In case you were wondering …
Until recently, Plus called itself Plus.ai. Why the change?
“First of all, everything we do is these days in the broader industry is AI,” Liu told me this week. “So it’s like dot-com. It’s synonymous to any technology company. Secondly, most of our customers remember our name as Plus. They fondly call us Plus. So we might as well call ourselves Plus.”
The chips are down
The worsening shortage of microchips is finally bringing downtime to truck manufacturing. Sweden-based Volvo Group predicts a “substantial impact” on second-quarter production.
Stoppages could be from two to four weeks depending on the plant. That includes Volvo Trucks North America and Mack Trucks plants in Virginia and Pennsylvania, respectively. Mack spokeswoman Kimberly Pupillo called the situation fluid but said some down days at Mack’s Lehigh Valley Operations are likely.
“It’s a good time to have trucks, and it’s a good time to have newer trucks,” Logistics Management quotes Werner Enterprises CEO Derek Leathers. Fleets are looking for recent model used trucks as a stopgap until new trucks they have ordered are delivered.
With a backlog at its highest level since March 2019, the waits are getting longer even as orders continue to pour in. ACT Research predicts 300,000 retail sales this year, 40% higher than pandemic-impacted 2020.
It’s just coincidence that the downtime is coming in the same month as most truck manufacturing halted during the first wave of COVID-19 in April 2020.
This and that …
So what does it cost to operate an electric truck compared to a diesel truck? Peterbilt is offering an EV operating cost calculator to help fleet managers answer that question. … Score another medium-duty engine truck win for Cummins Inc. (NYSE: CMI), its third in the last two months following deals with Daimler Trucks and Isuzu Commercial Truck of America.

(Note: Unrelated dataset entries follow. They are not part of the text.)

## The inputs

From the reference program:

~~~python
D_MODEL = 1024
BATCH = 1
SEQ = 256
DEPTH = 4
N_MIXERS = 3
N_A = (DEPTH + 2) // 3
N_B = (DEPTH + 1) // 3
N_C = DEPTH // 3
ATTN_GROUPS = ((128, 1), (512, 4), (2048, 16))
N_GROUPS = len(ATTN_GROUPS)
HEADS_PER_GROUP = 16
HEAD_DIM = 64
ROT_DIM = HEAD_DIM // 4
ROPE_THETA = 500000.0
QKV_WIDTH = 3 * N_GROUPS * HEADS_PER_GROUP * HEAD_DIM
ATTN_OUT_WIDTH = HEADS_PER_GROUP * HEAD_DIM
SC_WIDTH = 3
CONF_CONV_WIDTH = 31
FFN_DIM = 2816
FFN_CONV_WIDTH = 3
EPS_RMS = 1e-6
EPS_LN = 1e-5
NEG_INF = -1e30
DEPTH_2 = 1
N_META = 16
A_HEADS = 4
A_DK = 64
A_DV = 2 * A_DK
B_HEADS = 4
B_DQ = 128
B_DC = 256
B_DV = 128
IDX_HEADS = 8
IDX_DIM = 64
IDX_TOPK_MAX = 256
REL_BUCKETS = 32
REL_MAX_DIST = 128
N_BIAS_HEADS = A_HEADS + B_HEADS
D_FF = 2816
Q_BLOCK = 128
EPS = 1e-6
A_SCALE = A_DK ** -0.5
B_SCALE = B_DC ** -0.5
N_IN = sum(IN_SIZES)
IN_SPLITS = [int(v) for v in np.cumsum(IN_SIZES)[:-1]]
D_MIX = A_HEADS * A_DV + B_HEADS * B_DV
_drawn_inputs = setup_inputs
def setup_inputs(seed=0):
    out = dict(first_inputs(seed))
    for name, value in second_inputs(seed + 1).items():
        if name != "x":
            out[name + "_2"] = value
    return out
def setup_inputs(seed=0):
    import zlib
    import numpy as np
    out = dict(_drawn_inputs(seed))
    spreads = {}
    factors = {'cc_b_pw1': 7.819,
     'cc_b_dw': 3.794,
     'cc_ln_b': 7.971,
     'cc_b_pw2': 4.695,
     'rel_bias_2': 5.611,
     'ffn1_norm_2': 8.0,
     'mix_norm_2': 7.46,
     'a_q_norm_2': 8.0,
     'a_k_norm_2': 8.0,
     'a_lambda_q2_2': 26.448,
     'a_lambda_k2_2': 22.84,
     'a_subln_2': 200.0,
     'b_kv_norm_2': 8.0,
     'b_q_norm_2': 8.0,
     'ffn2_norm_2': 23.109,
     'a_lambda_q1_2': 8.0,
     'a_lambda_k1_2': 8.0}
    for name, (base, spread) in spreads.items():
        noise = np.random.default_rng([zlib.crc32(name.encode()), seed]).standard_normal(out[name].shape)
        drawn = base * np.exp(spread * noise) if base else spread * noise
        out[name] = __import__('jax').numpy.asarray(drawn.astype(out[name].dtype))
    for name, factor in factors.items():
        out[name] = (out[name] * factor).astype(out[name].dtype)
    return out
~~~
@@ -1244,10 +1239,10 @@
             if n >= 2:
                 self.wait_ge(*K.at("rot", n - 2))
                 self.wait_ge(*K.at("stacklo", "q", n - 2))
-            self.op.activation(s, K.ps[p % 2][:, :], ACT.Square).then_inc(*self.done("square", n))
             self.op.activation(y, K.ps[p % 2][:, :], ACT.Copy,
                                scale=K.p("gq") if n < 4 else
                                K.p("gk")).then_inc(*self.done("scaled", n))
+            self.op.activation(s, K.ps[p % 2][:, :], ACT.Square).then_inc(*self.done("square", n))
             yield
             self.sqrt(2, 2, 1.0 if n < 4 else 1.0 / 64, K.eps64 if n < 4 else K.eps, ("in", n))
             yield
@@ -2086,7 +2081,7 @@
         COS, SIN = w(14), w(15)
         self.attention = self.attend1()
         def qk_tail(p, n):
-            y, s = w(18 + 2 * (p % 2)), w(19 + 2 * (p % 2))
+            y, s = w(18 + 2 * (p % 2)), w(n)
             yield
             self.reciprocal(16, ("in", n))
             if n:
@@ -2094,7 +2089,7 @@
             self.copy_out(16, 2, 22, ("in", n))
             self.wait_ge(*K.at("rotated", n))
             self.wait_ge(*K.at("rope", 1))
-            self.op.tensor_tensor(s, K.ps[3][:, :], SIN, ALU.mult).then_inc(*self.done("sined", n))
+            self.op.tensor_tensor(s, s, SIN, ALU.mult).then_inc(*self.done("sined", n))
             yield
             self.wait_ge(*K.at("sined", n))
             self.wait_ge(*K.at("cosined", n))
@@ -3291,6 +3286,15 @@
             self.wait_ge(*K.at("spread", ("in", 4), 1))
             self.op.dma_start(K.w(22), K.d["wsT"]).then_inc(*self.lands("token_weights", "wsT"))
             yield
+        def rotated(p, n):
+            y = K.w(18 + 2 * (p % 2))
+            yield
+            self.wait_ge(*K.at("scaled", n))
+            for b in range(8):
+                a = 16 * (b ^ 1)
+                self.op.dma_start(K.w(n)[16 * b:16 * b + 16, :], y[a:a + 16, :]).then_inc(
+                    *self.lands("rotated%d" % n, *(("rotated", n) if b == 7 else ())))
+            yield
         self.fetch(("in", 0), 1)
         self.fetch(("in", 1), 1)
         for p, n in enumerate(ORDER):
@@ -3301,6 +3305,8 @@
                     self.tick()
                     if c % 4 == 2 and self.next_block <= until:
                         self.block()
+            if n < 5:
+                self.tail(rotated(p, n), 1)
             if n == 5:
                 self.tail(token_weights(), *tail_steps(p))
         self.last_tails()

Two SPAC-backed startups find each other with Proterra supplying batteries to startup Lighting eMotors for Class 3 delivery vans.
Speaking of SPACs (and aren’t we always), Pitchbook’s EV/Mobility SPAC Handbook counts 26 blank check company reverse mergers in 2020 with mostly pre-revenue startups. Combined valuation exceeded $100 billion. That doesn’t count the flurry in the first three months this year in which the total number of SPACs (296) exceeds the 2020 frenzy of 248, according to SPAC Insider.
Toy story
Volvo CE sold 1 million excavators, loaders, haulers and trucks in the last 12 months. Toys, that is. Collaborating with Germany’s Dickie Toys, Volvo is present in almost every major toy store. Volvo CE also licenses Lego Technic and Bruder, among others. Volvo Trucks and Mack Trucks are also in the mix.